A. The circumstances of the case
The facts of the case, as submitted by the applicant, may be summarised as follows.
The applicant ’ s situation
On 7 December 2008 the applicant arrived in Finland with a tourist visa issued for a period of 30 days, without having lodged a prior application for a residence permit at a Finnish Representation. Since then she has been living with her daughter. Her daughter moved to Finland in 1988 and she is a Finnish citizen.
In November 2006 the applicant suffered a stroke. Her right side was paralysed and she needs help with daily activities like washing, dressing, using the toilet and eating. She is confined to a wheelchair which she is not able to move herself. Her ability to speak is impaired and only her daughter understands her. She is also suffering from medium to severe depression. The applicant is totally dependant on her daughter ’ s help, physically and mentally.
This daughter living in Finland is her closest relative. The applicant ’ s husband died in 2007 and her other daughter went missing in 2003 and is probably dead. The applicant had raised her granddaughter from the age of 3 or 4 when the child ’ s mother went missing. This granddaughter, who was born in 1986 and with whom and with whose family the applicant lived near Vyborg, is not able or willing to take care of the applicant due to her own difficult circumstances. The applicant did not receive proper care in Russia . When her daughter brought her to Finland she was undernourished and had a malignant tumour on her skin. Furthermore, the applicant used to live in a flat situated on the fourth floor of a house which had no lift. The flat has now been sold and the applicant no longer has anywhere to live in Russia .
The proceedings
On 17 December 2008 the applicant applied for a residence permit on the basis of family ties to her daughter.
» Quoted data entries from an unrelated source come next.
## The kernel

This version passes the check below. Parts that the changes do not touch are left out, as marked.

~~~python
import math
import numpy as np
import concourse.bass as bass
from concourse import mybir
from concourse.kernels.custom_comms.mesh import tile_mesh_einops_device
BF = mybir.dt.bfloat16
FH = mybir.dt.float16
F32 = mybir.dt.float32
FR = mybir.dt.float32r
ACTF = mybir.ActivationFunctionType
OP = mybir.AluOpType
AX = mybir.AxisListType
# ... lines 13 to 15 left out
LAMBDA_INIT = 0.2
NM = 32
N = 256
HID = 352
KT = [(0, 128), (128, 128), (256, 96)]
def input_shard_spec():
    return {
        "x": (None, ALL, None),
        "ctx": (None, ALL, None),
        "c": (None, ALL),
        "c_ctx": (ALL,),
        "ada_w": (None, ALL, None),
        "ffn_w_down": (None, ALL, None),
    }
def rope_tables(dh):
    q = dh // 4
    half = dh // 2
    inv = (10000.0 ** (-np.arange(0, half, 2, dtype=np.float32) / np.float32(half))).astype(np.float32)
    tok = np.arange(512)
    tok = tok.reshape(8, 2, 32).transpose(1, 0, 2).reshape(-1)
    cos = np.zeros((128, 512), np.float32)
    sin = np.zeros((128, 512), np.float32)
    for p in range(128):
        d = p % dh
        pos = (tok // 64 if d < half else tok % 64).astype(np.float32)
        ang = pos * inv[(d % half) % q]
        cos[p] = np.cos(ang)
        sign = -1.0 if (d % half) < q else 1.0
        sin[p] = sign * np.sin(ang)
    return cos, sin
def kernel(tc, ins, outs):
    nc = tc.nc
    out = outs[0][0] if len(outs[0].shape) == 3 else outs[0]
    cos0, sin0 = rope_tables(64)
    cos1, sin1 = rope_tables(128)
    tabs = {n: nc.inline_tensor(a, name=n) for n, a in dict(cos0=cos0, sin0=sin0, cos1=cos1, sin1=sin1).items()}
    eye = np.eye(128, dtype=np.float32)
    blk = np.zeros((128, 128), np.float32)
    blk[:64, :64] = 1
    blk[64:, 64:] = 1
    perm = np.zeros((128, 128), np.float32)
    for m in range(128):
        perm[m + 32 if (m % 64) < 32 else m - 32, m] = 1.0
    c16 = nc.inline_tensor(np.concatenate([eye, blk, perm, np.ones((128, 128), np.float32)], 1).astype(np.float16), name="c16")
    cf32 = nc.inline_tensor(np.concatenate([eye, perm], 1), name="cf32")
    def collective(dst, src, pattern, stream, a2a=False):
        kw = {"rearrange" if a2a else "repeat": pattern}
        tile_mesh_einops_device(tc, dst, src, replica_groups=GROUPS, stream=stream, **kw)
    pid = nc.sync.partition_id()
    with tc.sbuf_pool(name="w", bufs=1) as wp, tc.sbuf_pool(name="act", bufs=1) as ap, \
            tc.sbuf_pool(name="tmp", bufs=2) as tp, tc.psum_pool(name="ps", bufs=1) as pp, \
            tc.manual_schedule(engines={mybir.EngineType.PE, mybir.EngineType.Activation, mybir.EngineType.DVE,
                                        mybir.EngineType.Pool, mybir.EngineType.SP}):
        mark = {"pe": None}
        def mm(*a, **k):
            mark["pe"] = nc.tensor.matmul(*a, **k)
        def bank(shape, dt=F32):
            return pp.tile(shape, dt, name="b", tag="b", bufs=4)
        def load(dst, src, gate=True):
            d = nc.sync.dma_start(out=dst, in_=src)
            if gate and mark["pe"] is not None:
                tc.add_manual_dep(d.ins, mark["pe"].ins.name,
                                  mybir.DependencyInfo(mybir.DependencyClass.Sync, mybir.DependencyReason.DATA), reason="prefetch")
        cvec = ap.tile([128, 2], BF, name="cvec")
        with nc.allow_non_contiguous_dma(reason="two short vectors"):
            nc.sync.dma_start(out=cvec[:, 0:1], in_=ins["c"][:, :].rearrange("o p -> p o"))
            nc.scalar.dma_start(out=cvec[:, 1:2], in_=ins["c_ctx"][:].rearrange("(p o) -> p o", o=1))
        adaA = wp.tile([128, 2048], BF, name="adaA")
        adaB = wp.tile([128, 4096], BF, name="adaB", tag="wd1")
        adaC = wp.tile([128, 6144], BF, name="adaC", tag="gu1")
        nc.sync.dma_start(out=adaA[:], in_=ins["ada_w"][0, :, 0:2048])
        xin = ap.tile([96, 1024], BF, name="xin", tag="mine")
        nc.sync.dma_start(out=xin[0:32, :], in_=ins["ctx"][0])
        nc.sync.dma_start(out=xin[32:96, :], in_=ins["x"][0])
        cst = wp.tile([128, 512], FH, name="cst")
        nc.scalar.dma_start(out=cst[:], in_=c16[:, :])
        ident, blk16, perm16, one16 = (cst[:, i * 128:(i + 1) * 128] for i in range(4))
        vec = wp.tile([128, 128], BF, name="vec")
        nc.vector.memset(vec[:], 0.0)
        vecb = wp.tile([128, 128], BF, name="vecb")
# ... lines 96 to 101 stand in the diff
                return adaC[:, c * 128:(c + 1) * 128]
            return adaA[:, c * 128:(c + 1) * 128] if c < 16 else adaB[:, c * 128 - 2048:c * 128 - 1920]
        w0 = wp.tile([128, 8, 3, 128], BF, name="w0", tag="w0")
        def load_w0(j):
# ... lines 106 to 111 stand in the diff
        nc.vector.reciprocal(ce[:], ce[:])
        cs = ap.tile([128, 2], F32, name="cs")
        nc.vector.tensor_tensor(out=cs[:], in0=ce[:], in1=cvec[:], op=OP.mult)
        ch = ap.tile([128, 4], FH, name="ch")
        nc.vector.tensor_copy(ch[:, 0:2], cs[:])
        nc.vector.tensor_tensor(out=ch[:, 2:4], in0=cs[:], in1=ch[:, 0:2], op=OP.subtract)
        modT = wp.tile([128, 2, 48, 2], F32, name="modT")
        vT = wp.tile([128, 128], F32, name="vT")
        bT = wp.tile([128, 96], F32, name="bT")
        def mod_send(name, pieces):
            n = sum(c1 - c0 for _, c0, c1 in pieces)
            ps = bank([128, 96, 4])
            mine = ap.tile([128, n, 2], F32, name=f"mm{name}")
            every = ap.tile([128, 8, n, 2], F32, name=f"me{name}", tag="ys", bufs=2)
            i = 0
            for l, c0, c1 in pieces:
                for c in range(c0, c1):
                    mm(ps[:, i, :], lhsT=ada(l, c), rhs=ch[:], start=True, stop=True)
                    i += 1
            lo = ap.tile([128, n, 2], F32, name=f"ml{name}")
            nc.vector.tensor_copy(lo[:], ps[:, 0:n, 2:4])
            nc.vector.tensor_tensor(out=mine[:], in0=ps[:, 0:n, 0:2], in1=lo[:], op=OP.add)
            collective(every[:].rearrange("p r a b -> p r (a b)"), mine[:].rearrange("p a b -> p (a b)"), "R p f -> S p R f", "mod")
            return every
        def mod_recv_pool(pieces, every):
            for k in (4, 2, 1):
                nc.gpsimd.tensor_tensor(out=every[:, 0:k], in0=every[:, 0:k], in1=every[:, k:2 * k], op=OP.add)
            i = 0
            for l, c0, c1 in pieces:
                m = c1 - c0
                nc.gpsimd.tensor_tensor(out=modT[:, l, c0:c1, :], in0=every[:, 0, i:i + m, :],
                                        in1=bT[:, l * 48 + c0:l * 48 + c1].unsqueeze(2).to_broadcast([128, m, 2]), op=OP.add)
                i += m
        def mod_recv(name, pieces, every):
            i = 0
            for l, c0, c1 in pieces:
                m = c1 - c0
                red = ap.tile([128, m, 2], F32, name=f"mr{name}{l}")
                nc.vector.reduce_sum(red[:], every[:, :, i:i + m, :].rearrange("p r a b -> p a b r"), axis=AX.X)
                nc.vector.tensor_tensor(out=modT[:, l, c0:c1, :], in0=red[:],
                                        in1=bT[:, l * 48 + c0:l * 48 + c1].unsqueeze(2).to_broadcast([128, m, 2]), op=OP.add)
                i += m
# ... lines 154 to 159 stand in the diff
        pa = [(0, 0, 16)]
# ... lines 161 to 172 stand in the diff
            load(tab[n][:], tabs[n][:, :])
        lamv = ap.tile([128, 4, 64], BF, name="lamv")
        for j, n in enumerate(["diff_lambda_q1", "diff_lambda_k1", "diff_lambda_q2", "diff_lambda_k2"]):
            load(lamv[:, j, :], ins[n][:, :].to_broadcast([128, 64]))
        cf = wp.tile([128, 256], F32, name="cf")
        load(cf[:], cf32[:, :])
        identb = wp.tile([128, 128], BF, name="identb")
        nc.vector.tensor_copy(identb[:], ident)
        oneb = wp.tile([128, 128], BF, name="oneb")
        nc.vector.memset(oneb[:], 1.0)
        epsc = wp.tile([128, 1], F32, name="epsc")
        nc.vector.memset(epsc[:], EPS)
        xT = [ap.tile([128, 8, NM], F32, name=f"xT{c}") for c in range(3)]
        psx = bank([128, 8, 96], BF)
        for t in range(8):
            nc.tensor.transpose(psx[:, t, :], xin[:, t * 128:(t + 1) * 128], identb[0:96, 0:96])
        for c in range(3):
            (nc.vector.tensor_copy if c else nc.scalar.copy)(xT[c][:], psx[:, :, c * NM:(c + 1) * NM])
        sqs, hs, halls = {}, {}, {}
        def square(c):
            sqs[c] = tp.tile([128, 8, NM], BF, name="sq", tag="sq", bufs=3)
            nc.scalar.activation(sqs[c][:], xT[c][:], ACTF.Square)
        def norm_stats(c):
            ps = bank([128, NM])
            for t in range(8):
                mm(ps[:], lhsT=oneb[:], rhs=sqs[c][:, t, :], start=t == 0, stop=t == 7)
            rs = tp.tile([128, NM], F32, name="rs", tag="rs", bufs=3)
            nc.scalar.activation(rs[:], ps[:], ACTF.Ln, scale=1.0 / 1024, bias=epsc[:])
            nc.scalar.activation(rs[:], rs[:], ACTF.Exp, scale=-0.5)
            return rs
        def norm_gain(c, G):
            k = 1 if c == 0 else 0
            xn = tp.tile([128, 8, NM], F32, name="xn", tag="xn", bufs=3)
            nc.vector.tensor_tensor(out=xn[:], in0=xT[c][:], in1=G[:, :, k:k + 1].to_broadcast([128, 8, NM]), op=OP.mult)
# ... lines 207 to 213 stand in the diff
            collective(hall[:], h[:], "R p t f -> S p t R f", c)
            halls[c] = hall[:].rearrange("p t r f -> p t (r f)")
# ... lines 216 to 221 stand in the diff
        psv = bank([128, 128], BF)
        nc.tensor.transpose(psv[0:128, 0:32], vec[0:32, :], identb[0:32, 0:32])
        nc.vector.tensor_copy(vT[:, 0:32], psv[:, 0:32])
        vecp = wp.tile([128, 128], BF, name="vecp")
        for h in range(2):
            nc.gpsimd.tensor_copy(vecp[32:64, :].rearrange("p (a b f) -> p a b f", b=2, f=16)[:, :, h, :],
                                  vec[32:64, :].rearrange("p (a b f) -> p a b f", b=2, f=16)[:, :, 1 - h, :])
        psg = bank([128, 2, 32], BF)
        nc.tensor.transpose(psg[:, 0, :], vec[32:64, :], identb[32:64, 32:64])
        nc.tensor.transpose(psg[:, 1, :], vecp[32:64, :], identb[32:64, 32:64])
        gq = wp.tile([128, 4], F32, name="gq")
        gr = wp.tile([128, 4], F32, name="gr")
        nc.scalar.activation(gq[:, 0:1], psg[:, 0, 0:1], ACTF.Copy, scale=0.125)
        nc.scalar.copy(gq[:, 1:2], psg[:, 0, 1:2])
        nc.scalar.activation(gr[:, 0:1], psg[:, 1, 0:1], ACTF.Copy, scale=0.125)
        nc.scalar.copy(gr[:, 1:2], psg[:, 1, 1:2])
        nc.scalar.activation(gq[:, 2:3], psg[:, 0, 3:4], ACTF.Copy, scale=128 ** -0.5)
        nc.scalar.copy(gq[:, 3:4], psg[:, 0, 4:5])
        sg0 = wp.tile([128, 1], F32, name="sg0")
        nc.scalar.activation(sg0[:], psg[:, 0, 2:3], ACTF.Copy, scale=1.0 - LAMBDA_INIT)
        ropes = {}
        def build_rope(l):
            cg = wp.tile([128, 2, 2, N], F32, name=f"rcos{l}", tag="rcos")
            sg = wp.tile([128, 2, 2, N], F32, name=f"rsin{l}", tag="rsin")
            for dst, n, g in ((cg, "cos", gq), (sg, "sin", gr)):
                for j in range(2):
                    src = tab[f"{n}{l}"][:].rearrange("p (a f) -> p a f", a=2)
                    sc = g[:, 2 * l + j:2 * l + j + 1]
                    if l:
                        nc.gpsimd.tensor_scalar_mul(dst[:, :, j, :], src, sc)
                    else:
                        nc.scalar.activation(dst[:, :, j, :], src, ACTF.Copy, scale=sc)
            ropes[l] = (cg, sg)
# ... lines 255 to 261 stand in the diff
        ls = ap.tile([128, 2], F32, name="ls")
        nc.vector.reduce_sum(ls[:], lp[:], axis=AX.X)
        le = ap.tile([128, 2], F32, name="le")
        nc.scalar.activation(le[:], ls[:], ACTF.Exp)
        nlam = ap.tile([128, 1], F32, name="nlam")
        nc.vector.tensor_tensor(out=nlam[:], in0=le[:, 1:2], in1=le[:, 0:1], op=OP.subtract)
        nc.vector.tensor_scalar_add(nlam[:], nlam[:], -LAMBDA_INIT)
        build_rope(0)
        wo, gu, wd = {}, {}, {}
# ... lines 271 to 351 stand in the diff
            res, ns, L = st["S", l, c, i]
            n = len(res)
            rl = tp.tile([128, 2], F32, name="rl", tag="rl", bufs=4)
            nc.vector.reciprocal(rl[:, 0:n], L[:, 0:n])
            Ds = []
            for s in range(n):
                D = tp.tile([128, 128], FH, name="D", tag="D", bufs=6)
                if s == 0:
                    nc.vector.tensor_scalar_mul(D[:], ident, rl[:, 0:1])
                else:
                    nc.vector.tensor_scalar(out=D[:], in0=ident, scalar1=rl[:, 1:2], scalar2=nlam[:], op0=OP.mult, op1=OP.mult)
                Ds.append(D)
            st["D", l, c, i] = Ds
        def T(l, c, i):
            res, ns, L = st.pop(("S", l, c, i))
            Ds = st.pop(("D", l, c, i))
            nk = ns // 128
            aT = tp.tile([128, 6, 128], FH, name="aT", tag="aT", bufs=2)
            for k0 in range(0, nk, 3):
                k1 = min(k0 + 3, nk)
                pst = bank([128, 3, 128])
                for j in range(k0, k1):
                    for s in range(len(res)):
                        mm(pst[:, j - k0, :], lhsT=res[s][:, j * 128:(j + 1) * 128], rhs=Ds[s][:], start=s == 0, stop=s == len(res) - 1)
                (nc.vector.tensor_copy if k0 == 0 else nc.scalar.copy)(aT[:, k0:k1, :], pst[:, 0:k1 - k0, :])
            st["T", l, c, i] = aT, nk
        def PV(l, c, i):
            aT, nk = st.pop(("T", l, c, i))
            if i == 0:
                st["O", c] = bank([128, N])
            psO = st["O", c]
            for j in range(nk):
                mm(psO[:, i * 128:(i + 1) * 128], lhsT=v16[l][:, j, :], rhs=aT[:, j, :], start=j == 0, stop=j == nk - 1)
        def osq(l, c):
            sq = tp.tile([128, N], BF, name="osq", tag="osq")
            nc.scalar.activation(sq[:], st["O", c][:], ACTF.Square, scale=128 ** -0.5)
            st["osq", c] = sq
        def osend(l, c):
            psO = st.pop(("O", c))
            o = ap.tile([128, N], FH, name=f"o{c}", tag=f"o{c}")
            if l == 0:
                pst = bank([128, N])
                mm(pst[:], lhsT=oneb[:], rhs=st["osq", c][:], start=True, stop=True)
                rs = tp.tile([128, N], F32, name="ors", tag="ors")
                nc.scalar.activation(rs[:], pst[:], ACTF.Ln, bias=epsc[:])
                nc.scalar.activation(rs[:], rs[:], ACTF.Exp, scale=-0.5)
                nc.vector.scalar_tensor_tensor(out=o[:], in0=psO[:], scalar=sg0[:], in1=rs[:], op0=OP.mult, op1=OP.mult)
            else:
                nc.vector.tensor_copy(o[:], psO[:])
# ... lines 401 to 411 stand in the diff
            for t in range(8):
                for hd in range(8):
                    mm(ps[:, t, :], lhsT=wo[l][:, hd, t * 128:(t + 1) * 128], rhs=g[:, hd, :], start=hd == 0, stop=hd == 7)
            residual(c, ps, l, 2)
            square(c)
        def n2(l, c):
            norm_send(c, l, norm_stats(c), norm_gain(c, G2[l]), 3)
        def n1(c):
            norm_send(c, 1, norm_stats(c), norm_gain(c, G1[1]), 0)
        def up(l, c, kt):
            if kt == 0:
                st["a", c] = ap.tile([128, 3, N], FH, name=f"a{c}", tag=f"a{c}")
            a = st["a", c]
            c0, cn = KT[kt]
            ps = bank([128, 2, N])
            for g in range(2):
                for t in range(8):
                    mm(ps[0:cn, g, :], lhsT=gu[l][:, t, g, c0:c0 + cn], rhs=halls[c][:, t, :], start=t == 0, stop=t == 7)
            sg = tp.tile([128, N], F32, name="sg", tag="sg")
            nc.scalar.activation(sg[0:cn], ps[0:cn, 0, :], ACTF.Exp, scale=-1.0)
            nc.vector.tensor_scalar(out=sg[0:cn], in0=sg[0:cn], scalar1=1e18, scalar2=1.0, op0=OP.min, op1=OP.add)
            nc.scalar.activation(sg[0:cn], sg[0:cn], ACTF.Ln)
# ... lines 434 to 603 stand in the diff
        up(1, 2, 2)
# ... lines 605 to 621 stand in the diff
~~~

On 31 July 2009 the Finnish Immigration Service ( Maahanmuuttovirasto , Migrationsverket ) refused the applicant a residence permit and ordered her removal to Russia .
The applicant appealed to the Helsinki Administrative Court ( hallinto-oikeus , förvaltningsdomstolen ), presenting new medical evidence about her state of health.
On 8 April 2010 the Helsinki Administrative Court quashed the Immigration Service ’ s decision and referred the case back to it for a re-examination as new evidence had been presented in the matter on which it could not take a stand as a first instance.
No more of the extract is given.